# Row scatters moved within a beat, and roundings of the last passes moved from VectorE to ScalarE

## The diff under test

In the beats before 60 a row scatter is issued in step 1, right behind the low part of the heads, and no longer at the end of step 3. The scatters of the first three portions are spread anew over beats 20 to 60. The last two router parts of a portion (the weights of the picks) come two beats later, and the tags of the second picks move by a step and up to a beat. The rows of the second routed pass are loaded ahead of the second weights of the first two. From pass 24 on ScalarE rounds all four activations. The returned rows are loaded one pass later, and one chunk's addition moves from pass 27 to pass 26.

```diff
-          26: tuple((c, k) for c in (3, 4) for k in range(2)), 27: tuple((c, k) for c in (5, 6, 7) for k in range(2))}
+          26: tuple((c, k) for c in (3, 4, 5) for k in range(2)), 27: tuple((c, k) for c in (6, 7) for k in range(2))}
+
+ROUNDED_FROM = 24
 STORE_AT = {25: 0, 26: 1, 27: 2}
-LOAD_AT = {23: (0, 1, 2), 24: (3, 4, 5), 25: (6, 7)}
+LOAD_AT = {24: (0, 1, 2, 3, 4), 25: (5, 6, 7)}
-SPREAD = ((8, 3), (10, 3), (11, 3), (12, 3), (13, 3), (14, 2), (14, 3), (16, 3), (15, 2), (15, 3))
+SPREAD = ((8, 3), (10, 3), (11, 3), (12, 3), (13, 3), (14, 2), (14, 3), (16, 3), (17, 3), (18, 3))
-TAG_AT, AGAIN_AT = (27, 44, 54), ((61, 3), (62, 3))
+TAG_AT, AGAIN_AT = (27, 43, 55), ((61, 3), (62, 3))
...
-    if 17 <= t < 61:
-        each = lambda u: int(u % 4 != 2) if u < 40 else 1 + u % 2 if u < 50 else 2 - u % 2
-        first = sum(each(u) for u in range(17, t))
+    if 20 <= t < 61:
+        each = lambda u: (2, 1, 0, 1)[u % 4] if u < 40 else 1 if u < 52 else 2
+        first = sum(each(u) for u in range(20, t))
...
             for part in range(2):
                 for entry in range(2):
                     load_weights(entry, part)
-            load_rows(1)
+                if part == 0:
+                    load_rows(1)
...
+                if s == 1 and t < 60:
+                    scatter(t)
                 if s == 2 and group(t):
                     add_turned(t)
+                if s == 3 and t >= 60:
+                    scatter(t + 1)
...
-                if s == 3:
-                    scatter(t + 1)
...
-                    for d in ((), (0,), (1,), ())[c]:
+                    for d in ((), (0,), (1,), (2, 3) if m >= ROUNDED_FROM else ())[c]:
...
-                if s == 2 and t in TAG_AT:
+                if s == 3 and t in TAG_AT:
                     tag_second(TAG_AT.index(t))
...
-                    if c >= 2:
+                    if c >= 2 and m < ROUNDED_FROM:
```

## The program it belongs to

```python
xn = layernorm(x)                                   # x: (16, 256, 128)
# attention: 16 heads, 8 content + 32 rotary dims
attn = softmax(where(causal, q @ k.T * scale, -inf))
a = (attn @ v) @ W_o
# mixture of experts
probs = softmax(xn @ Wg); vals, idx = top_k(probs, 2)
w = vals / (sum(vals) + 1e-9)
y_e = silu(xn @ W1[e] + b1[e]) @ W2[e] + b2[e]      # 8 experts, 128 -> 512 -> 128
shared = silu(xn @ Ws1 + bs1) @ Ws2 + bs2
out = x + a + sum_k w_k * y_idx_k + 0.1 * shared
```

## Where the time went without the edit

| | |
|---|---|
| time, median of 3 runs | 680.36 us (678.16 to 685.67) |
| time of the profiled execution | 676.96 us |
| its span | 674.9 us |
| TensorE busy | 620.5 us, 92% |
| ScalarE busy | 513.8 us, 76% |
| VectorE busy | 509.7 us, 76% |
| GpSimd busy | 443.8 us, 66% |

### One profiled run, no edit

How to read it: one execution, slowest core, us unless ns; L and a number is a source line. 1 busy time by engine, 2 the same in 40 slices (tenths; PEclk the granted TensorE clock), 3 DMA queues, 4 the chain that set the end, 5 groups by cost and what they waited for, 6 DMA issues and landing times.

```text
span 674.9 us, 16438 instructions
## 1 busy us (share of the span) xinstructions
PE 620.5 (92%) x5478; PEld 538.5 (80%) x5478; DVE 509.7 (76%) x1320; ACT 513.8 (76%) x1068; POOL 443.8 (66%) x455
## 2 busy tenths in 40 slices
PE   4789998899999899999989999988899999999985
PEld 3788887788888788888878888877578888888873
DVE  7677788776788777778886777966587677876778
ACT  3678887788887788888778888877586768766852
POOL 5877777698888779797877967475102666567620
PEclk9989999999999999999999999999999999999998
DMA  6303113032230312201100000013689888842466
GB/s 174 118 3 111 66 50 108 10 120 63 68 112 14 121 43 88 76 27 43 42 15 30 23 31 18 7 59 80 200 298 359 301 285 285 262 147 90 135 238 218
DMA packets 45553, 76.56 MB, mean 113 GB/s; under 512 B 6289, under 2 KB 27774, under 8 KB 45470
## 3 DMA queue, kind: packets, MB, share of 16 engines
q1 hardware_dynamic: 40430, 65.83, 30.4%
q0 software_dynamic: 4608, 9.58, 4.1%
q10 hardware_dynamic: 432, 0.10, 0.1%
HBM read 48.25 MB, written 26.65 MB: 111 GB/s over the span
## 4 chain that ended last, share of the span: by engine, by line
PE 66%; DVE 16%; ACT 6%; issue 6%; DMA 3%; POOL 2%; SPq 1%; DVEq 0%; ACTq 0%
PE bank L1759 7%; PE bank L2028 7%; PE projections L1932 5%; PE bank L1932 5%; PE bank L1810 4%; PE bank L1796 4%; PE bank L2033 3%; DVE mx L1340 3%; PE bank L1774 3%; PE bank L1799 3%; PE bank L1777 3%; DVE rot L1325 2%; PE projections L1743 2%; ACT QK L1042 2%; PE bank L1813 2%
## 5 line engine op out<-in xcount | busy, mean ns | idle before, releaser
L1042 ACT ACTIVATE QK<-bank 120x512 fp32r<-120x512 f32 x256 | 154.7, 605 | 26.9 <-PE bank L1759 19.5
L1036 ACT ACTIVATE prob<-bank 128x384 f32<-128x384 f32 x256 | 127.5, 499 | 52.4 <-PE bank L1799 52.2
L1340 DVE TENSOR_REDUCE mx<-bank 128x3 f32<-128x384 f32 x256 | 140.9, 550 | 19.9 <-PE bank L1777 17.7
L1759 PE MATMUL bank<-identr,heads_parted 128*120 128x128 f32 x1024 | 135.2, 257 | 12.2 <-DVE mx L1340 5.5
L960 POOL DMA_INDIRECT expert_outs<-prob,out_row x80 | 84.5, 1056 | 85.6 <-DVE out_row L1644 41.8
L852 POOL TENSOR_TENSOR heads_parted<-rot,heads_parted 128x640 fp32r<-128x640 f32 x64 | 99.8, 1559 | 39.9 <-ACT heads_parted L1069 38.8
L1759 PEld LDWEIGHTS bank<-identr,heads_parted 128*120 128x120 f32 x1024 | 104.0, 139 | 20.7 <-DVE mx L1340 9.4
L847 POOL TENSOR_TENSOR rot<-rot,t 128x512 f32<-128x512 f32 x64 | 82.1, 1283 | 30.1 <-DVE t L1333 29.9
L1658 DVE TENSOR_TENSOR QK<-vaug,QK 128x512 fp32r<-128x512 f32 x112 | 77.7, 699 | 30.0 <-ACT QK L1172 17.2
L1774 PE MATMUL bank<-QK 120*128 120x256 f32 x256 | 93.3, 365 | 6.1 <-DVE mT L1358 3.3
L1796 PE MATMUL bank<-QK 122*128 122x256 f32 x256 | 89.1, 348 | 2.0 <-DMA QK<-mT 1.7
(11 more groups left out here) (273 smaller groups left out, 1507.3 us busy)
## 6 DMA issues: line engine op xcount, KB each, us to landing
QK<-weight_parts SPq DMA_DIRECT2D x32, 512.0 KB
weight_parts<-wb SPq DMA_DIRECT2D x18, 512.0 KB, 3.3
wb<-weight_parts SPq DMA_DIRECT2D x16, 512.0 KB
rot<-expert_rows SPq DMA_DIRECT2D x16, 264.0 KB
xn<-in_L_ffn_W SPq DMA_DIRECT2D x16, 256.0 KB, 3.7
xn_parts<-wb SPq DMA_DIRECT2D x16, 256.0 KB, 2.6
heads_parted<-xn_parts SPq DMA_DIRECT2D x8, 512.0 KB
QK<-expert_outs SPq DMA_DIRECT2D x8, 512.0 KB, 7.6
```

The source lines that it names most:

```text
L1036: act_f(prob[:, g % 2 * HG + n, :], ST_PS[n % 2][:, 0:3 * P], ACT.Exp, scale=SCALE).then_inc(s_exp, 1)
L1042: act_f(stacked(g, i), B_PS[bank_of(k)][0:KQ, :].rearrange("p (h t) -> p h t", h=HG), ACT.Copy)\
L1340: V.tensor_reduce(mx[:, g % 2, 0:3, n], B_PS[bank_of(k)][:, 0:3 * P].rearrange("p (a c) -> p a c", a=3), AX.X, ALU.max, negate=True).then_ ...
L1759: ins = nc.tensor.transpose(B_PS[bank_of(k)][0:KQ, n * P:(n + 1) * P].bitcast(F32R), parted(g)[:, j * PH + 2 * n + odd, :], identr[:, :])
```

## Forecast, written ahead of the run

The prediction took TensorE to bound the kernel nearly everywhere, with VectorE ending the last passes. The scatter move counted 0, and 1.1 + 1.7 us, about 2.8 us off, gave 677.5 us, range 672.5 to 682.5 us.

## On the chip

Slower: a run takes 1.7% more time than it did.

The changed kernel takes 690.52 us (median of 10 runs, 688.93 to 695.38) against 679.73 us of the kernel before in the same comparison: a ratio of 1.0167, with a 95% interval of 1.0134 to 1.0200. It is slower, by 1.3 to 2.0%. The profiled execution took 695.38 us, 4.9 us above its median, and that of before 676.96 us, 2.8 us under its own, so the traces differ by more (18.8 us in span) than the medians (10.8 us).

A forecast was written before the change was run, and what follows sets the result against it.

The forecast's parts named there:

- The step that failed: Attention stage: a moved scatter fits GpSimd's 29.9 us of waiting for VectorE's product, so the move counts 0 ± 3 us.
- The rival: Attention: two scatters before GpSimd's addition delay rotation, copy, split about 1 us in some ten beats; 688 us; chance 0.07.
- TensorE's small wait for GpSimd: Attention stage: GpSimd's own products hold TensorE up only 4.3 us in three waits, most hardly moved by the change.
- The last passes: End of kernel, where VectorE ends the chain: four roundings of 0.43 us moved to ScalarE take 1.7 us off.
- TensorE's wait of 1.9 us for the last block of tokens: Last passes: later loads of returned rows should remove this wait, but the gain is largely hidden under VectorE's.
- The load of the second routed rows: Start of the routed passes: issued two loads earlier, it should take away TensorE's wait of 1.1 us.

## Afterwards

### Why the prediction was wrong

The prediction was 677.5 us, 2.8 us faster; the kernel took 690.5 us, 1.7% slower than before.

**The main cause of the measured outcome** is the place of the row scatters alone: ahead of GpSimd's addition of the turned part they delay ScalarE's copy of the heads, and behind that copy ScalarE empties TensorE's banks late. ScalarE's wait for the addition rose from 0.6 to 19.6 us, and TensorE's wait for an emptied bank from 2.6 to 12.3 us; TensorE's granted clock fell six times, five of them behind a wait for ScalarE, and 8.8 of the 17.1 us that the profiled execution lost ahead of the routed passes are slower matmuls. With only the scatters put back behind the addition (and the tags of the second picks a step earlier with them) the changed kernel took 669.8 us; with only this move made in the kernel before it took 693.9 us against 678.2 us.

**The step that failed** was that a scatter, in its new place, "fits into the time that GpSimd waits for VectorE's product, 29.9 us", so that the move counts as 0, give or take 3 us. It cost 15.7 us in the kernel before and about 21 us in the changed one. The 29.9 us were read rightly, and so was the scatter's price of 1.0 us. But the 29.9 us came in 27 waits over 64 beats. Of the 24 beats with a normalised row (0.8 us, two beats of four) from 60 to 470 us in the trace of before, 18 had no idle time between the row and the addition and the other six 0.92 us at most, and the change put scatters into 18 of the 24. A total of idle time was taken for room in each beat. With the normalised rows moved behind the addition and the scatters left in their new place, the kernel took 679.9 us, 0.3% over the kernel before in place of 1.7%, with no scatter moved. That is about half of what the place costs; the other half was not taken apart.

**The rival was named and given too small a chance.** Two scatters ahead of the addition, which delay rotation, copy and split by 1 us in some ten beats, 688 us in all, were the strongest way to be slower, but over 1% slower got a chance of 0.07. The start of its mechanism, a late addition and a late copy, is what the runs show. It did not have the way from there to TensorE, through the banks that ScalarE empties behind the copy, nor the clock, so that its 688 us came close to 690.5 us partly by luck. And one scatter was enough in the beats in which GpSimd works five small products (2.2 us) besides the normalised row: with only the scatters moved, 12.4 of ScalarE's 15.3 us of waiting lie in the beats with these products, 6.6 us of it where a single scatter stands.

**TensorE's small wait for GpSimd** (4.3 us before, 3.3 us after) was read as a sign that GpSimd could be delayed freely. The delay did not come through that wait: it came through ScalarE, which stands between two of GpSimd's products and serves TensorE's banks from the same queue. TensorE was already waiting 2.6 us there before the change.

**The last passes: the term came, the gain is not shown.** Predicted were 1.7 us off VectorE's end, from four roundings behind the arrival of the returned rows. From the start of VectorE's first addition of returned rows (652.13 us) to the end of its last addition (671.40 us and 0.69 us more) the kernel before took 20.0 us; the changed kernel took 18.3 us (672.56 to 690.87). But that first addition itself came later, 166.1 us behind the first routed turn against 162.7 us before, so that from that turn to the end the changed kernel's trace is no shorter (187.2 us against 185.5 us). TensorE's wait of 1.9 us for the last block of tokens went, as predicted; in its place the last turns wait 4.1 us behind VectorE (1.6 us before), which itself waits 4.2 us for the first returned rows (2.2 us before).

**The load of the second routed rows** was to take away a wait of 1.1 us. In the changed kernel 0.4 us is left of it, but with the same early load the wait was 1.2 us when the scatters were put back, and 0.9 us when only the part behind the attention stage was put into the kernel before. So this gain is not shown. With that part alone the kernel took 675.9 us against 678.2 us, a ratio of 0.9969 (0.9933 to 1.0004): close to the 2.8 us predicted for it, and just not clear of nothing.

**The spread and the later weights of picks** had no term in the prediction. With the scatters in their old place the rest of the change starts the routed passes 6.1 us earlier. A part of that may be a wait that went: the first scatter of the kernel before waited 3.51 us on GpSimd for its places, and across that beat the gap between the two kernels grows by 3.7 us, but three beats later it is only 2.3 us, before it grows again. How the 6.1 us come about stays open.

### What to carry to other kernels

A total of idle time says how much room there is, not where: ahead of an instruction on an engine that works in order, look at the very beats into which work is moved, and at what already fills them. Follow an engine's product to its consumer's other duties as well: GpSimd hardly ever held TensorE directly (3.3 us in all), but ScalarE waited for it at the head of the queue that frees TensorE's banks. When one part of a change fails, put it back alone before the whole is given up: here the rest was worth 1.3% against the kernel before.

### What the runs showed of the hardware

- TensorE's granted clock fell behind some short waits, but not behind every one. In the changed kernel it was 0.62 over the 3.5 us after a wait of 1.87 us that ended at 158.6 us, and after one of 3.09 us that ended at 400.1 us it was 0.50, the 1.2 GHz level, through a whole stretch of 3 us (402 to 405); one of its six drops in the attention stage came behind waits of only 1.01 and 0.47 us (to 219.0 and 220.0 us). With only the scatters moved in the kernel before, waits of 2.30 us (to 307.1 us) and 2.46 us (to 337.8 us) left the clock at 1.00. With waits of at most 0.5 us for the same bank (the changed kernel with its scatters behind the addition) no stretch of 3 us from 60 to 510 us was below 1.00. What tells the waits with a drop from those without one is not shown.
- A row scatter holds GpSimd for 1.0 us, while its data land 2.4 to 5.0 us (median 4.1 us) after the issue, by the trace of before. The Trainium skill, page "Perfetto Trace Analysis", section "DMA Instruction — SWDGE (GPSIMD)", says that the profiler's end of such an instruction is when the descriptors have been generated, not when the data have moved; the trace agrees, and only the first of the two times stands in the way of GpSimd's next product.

# GOAL OF THE EXERCISE:
Every line of the material that holds the word "kernels" must be found and copied.

# RESULT OF THIS TASK:
**The spread and the later weights of picks** had no term in the prediction. With the scatters in their old place the rest of the change starts the routed passes 6.1 us earlier. A part of that may be a wait that went: the first scatter of the kernel before waited 3.51 us on GpSimd for its places, and across that beat the gap between the two kernels grows by 3.7 us, but three beats later it is only 2.3 us, before it grows again. How the 6.1 us come about stays open.
### What to carry to other kernels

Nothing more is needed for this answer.